South Yorkshire Pensions Authority
Thursday, 11th June, 2015 10.15 am

  • Meeting of Ordinary Meeting, Pensions Authority, Thursday 11th June, 2015 10.15 am (Item 15.)

Minutes:

A report of the Fund Director was submitted to draw to Members attention issues that needed to be considered ahead of the actuarial valuation due at the end of March 2016.  It was necessary as part of the preparation, to identify potential areas of concern and points for further deliberation.

 

It was noted that it was likely that funding levels had not improved since the last actuarial valuation in 2013, and the low level of interest rates and bond yields would continue to cause the valuation of the Fund’s liabilities to increase.  As always the Fund would have to have a clear focus on governance and be aware of the policies and positions of district councils and all employers.

 

In response to Members’ questions, when an employer left the Fund, an exit calculation would be made by the Actuary to ensure no damage would be made to the Fund as a whole.  Problems could be faced if the district councils started to reduce staffing levels, as this would affect the number of staff on the payroll and the normal way that contributions were calculated against payroll.  Membership of the Fund was gradually increasing, although a large proportion of new members were part-time employees.

 

One of the concerns that had to be confronted was whether or not some of the assumptions the Fund had made in relation to bond yields may not materialise.
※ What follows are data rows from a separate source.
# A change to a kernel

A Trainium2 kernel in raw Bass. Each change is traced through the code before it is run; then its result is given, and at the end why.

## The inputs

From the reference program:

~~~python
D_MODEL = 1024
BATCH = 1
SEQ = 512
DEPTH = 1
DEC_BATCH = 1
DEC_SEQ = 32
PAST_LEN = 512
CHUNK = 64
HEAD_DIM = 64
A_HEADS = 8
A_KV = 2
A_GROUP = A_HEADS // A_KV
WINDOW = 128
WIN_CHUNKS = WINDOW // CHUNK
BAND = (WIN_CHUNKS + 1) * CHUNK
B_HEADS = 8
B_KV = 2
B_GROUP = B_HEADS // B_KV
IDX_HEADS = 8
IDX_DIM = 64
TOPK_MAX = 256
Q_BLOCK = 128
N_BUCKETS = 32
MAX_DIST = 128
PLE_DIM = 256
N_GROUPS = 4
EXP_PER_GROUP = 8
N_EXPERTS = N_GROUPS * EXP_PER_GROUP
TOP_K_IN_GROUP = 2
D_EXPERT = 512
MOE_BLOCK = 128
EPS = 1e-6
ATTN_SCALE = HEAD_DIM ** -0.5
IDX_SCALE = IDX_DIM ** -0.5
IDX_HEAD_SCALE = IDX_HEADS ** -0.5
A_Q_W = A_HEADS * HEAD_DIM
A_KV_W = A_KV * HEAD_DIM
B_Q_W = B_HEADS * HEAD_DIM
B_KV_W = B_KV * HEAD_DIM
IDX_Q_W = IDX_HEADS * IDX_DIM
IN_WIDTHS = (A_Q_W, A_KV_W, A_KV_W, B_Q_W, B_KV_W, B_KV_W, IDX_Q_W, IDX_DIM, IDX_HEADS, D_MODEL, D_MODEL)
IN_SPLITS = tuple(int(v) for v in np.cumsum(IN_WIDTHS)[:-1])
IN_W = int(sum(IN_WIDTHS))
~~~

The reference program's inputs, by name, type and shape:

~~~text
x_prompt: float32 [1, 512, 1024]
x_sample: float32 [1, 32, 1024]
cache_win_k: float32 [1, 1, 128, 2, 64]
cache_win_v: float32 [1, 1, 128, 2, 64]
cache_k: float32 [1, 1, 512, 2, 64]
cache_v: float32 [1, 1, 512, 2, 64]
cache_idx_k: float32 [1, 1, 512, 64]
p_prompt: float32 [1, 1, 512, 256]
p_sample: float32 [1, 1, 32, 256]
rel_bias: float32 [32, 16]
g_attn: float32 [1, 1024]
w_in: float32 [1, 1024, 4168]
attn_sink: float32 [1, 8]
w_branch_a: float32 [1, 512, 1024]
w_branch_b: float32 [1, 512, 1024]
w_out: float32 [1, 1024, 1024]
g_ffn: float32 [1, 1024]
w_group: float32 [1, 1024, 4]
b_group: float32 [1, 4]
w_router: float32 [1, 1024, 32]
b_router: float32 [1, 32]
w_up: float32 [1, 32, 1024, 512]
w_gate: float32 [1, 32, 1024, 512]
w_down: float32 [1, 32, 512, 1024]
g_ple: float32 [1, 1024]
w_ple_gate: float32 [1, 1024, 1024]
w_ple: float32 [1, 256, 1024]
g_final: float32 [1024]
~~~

At the moment it was predicted that the position would not improve between now and 2016.  It was hoped that the Treasurers would be in a better position to comment on their needs once the forthcoming budget was announced.  Any new contribution rates would come into effect from April 2017.Councillor Sangar enquired about the various stages in determining how the valuation was set and how it would be timetabled. Councillor Rodgers referred to the last triennial actuarial valuation, when district treasurers had commissioned work to challenge the Fund’s figures and assumptions.  He did not wish to see such a situation arise again.

 

J Hattersley commented that it was fit and proper for the district treasurers to feel able to challenge the administering authority on matters which were crucial to their own budgets.  The Fund’s Actuary had proven to be prudent.  The Shadow Advisory Board had commissioned work on comparing actuarial assumptions across the LGPS and was in favour of instigating regulatory requirements for actuaries to prepare assumptions against standard criteria.  The Fund had always adopted a long term view, which had been supported by district treasurers.

 

Councillor Rodgers encouraged the view that the Authority should ask the major employers about plans to further outsource services or change their service delivery models.

 

J Hattersley commented that the Fund had been concerned in the past when districts had negotiated outsourcing of services that they had tended to forget about pensions matters until the end of the process. Councillor Lodge acknowledged that this had been the case.  He was concerned in particular about the transfer arrangements surrounding academies and free schools given that some bodies were not fully aware of the obligations that they were taking on board.

 

Councillor Ellis commented that negotiations should commence as soon as possible with the main employers. It was noted that the Investment Board would be asked to comment upon specific aspects of the valuation assumptions.

 

RESOLVED – That Members agreed to the points raised in the report.